The Heller decision was both revolutionary and modest. It ruled, by a 5-to-4 vote, that the Constitution guarantees an individual right to own guns — in the home, for self-defense. At the same time, it indicated that many kinds of gun regulations are permissible.

Justice Kennedy was in the majority in Heller decision, but he insisted on an important limiting passage, according to a 2018 interview with Justice John Paul Stevens, who wrote the main dissent and died in July.

“Nothing in our opinion,” Justice Antonin Scalia wrote for the majority in the passage that was the price of Justice Kennedy’s fifth vote, “should be taken to cast doubt on longstanding prohibitions on the possession of firearms by felons and the mentally ill, or laws forbidding the carrying of firearms in sensitive places such as schools and government buildings, or laws imposing conditions and qualifications on the commercial sale of arms.”

The court’s only other Second Amendment case since then, McDonald v.
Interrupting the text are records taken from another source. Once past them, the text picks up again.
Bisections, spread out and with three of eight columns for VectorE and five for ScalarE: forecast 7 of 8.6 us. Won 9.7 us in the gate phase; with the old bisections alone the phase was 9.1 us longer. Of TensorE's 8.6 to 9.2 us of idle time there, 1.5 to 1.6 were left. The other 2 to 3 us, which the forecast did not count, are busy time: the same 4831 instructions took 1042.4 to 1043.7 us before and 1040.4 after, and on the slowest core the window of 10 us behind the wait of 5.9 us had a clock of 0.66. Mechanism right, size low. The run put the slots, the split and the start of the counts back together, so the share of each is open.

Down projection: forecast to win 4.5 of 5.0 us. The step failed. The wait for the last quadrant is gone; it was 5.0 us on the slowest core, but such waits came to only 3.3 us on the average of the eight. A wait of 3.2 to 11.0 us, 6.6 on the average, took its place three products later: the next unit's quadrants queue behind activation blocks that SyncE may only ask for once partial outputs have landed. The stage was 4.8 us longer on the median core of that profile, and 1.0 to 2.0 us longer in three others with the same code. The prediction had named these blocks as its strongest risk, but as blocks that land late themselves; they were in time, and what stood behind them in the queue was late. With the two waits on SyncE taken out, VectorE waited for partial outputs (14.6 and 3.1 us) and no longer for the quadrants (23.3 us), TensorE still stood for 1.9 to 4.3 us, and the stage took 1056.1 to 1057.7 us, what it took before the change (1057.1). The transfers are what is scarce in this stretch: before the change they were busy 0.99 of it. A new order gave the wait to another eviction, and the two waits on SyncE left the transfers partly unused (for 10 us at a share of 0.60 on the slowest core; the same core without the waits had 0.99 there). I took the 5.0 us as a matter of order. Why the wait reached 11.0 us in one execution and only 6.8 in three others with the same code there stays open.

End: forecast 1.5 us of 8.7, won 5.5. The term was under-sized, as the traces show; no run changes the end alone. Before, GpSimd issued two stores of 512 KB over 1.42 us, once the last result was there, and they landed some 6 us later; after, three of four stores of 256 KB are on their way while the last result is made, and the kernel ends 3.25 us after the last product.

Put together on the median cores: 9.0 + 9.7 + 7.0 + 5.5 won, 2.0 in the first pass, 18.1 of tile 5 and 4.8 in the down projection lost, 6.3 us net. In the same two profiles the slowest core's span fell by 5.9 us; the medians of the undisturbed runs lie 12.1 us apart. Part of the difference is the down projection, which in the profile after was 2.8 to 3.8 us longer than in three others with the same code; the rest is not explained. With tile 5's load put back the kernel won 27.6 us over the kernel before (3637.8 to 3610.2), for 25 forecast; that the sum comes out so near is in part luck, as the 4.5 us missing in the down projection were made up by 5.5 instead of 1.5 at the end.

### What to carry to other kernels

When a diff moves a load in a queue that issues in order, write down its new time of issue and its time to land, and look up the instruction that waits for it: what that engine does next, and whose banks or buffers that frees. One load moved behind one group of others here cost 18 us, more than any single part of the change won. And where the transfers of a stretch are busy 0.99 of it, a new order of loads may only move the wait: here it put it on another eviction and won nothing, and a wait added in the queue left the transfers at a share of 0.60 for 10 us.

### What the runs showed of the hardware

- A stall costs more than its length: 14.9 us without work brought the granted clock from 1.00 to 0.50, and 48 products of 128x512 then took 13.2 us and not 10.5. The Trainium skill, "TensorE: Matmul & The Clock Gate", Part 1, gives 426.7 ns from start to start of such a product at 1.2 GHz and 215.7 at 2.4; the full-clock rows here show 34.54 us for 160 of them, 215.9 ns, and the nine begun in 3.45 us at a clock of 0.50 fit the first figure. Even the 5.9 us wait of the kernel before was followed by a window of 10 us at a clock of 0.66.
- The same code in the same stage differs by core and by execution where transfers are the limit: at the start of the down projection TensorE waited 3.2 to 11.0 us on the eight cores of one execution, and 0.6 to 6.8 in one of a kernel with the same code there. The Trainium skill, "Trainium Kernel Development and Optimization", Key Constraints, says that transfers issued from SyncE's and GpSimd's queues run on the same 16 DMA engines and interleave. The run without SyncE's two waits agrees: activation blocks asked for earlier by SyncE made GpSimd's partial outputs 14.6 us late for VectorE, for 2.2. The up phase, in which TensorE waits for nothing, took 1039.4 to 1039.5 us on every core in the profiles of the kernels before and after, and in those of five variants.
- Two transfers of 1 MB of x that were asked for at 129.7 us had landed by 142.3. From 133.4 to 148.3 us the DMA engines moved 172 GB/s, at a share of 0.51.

Chicago in 2010, extended the Heller decision, which concerned federal gun laws, to state and local ones.

Recent scholarship tells a complicated story about how the Heller decision has been applied in the lower courts. A comprehensive study of Second Amendment rulings after the Heller decision through early 2016, published last year in the Duke Law Journal, found that the success rate for challengers was indeed low, at about 9 percent.

But the article concluded that “the low rate of success probably has more to do with the claims being asserted than with judicial hostility.” For instance, challenges by felons charged with possessing guns made up about a quarter of the cases and almost always failed, as the Heller decision itself seemed to require.